タコブログ〜公認心理師と共に楽しむ〜

日々が楽しくなるようなコツを、公認心理師が心理学の知識を用いて紹介します。また、世の中の名言(時に迷言)を独断と偏見で心理学的に解釈していきます。

【うつ】身近な子供の異変に気づくために【子ども】【メンタルヘルス】

今日は子どもの抱える心の問題について書いてみたいと思います。

 

子どもに関する話題として「不登校」「いじめ」「虐待」「発達障害」等が、よく取り上げられます。

 

いつか、そういった話題についても書いてみたいと思いますが、今日は「子どもの落ち込みやうつ」について紹介したいと思います。

 

もし皆さんが、周りにいる子どもの様子に違和感を覚えた時、

 

そんな時にどのように対応すればよいかがわかる、

 

これって、とても大事だと思いませんか?

 

もしくは、対応までは難しくとも、子どもの異変に気付くことができる、って、子どもにとってはもちろんのこと、周囲の大人にとっても生活しやすくなるはずです。

 

要点としては

 

・子どももうつ病になるので、早めの発見と早めの対応が重要

・うつの症状は子どもも大人も一緒

・子ども特有のうつ症状がある

 

それでは、今日も学んでいきましょう!

 

 

子どもってうつ病になるの?

 

大人のうつ病なら分かるけど、本当に子どももうつ病になるの?

 

Yes。1970年前後までは、子どもはうつ病にならないと考えられていたけど、その後、うつ病に関する研究は進み、子どものうつ病はたしかにあると世界各国が認めるようになったんだ。

 

でもそれって、成長期にありがちなものであって、そんなに心配いらないんじゃないの?

 

No。
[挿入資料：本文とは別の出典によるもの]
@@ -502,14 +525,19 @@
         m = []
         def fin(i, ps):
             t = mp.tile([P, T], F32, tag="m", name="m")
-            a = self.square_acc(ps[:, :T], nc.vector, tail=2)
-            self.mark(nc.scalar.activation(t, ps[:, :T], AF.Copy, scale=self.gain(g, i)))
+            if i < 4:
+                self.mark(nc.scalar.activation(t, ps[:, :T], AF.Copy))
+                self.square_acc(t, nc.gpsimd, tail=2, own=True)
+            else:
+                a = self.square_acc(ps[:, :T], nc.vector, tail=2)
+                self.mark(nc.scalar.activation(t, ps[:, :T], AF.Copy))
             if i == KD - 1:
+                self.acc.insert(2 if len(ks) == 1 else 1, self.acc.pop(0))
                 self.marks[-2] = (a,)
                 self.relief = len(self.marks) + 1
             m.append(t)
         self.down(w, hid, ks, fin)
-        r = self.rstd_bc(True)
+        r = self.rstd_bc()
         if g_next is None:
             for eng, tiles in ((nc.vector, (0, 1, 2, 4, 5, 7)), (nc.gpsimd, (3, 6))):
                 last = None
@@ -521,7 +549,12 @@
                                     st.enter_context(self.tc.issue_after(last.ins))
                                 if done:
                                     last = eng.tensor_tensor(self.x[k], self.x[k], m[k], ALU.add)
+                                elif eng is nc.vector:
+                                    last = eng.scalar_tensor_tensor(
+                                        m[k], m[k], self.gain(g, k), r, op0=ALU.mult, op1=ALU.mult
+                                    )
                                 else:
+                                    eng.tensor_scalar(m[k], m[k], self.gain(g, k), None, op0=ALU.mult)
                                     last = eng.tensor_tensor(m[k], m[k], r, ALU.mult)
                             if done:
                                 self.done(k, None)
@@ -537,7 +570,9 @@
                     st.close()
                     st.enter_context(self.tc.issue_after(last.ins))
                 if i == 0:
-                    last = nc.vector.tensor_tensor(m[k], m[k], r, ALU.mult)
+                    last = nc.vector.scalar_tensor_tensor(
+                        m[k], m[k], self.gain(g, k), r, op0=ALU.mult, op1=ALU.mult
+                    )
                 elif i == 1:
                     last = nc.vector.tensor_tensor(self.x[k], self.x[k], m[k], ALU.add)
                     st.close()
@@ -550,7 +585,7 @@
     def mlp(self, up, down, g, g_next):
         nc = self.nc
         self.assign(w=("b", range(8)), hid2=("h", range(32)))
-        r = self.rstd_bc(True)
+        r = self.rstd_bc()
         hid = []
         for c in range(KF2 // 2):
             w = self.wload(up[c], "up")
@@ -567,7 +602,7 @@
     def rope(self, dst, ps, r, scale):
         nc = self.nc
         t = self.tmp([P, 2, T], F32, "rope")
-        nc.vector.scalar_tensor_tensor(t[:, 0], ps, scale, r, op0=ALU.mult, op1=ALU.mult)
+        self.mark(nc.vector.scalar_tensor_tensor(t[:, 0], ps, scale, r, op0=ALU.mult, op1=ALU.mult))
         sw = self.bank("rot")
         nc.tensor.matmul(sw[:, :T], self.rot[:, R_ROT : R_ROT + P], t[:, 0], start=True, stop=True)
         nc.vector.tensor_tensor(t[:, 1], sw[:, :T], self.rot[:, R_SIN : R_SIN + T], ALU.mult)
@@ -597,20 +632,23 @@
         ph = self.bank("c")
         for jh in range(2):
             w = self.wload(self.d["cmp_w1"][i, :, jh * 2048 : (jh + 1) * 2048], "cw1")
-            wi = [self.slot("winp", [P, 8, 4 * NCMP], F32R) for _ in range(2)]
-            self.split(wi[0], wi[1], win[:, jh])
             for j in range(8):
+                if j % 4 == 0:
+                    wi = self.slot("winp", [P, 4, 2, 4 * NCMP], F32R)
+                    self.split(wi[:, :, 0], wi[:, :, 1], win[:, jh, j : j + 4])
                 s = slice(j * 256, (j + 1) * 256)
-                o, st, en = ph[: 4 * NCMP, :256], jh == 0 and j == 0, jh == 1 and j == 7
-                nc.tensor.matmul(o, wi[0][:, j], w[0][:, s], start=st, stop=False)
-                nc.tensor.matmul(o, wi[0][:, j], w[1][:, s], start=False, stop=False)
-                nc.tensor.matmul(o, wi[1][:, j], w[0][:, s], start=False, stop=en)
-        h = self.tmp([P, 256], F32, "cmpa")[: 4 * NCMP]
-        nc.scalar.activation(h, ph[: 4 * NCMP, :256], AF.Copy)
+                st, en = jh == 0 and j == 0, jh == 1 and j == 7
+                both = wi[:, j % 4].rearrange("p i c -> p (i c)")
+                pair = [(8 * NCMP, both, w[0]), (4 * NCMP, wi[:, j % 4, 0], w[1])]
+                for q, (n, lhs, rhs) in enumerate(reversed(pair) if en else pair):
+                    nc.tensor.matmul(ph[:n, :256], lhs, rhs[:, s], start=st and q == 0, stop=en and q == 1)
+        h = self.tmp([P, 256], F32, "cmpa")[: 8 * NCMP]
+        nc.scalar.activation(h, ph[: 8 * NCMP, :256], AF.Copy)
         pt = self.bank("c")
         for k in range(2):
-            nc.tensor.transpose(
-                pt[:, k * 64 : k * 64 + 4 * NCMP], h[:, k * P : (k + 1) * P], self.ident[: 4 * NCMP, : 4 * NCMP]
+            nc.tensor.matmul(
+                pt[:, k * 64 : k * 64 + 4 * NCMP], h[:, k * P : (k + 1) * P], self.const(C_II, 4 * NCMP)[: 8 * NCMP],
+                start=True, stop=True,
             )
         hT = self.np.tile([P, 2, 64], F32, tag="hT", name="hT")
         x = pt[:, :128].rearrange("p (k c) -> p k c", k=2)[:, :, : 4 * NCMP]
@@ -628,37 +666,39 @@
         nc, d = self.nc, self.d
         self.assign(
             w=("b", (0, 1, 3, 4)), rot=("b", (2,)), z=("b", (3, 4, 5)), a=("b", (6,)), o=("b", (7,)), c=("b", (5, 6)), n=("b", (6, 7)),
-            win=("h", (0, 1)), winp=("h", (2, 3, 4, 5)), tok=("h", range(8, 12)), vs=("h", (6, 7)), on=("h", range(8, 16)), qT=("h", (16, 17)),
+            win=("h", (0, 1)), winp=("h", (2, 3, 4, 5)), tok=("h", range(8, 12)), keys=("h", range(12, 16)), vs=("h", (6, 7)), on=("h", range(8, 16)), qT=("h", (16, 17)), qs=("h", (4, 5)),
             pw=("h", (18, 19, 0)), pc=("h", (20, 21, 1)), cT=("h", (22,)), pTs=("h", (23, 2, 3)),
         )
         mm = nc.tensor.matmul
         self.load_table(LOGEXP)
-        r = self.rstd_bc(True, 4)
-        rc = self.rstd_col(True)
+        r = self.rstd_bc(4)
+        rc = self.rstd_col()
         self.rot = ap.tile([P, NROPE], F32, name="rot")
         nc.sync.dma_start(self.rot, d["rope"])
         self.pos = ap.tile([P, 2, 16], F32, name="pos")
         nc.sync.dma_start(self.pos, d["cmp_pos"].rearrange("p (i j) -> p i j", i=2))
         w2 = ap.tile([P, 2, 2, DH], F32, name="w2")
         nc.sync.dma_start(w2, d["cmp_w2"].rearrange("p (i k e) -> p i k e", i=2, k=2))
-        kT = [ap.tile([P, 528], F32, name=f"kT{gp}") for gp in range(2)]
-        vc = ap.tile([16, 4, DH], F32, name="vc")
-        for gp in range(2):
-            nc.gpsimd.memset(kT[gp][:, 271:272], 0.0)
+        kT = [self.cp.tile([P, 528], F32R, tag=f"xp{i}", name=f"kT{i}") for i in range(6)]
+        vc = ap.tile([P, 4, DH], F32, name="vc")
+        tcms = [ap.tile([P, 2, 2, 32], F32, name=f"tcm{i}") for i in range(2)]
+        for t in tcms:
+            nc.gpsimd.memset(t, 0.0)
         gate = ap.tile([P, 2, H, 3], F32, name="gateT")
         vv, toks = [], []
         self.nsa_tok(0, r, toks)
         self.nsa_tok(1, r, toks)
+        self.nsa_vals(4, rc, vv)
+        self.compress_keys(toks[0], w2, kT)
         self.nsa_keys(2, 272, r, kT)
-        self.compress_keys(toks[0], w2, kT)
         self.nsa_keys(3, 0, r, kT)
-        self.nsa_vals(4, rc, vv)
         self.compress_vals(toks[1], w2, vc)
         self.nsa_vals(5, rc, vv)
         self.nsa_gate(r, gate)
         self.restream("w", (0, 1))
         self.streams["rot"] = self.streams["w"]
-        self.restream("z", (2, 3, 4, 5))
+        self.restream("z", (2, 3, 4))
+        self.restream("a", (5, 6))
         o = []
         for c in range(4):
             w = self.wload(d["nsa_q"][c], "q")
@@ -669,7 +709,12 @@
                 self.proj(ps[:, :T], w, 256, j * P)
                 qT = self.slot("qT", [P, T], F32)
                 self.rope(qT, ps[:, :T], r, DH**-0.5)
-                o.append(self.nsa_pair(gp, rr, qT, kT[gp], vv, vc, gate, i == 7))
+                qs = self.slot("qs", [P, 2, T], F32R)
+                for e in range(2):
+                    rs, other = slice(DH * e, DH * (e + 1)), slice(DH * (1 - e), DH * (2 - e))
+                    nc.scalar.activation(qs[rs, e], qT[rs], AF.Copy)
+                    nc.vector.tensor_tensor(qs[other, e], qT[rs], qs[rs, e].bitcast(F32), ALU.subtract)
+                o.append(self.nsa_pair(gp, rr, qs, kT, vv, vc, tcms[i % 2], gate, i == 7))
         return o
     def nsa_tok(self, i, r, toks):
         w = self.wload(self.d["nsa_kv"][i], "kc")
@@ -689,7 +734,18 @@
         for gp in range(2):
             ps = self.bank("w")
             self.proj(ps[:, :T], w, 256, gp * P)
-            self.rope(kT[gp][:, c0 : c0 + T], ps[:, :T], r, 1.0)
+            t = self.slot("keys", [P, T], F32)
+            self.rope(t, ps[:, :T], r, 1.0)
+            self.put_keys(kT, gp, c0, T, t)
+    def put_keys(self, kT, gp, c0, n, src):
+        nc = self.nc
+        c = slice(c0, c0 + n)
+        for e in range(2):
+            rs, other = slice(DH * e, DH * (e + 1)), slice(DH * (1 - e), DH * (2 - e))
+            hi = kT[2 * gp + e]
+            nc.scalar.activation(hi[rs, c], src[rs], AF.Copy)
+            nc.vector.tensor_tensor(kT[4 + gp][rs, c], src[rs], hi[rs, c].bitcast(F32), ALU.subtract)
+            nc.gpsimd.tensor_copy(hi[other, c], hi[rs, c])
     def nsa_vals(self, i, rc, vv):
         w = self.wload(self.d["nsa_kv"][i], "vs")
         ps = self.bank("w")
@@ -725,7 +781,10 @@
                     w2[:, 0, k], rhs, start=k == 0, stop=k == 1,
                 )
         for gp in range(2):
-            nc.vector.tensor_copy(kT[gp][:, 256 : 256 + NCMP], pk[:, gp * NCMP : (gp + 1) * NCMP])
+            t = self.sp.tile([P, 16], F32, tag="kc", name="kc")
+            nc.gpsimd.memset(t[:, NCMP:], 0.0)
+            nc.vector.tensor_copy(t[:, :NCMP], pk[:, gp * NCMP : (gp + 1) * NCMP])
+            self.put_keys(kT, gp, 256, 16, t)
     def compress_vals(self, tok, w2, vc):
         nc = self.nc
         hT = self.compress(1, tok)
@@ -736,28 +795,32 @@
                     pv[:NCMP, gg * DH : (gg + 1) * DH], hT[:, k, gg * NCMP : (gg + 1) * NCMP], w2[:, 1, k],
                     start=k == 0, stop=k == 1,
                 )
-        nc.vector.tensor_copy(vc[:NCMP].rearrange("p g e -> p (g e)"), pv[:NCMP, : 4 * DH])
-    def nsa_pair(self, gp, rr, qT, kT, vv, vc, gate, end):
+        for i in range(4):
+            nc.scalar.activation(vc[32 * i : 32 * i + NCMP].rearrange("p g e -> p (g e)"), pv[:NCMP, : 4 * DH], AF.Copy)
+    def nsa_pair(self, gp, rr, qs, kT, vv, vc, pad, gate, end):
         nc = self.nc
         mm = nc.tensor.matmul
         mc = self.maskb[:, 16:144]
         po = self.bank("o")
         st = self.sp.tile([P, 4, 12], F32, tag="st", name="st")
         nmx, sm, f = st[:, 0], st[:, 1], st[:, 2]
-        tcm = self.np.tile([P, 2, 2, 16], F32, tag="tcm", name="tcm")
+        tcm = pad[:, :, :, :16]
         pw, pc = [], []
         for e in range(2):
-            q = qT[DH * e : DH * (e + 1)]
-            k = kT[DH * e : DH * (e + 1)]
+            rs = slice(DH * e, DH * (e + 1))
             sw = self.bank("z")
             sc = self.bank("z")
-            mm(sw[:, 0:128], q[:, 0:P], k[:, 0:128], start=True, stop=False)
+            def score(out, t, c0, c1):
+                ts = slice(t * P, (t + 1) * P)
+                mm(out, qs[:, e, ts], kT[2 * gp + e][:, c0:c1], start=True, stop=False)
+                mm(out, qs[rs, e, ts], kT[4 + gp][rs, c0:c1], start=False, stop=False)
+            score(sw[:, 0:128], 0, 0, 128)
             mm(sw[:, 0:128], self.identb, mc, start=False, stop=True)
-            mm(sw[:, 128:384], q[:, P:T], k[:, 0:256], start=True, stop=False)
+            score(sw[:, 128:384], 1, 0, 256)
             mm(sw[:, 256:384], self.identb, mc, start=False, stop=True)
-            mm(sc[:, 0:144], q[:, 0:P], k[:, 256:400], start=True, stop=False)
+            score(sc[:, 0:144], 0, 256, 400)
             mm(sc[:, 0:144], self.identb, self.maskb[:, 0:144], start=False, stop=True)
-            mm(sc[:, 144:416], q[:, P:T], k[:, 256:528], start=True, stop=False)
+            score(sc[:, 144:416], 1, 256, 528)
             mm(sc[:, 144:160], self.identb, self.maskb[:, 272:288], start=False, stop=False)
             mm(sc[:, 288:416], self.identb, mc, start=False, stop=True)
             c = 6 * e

子どものうつを見逃してしまうと、最初は軽かったうつが、重いうつになってしまったりと、生活していく中で様々な問題を引き起こしてしまう可能性があるんだよ。

 

うつの症状

 

うつ病の場合、悲しくて惨めで悲しい気持ちで、やる気や興味が失せた状態が長く続きます。

 

悲しい気持ちになったり、やる気が失せたりって、そんなの誰にでもあるじゃん?

 

確かにね。人間は誰しも、嫌なことがあるとうつな気持ちになるよね。心を扱っているカウンセラーや精神科医だって、落ち込むことは普通にあるんだよ

 

じゃあ、みんなうつ病なの?

 

いいえ。落ち込むようなことがあったとしても、たいていの場合は日にちがたてば元気になったり、楽しいことがあると忘れてしまうよね。でもうつ病は、そうしたうつな気分が2週間以上、続いてしまうんだ。

 

2週間も?!

 

気分の落ち込みが2週間続く上に、生活面においてマイナス方向の言動や・態度が増えている状態をうつ病と言うよ。

 

落ち込んでいるうえに、言葉や態度まで……。なんだか大変そう。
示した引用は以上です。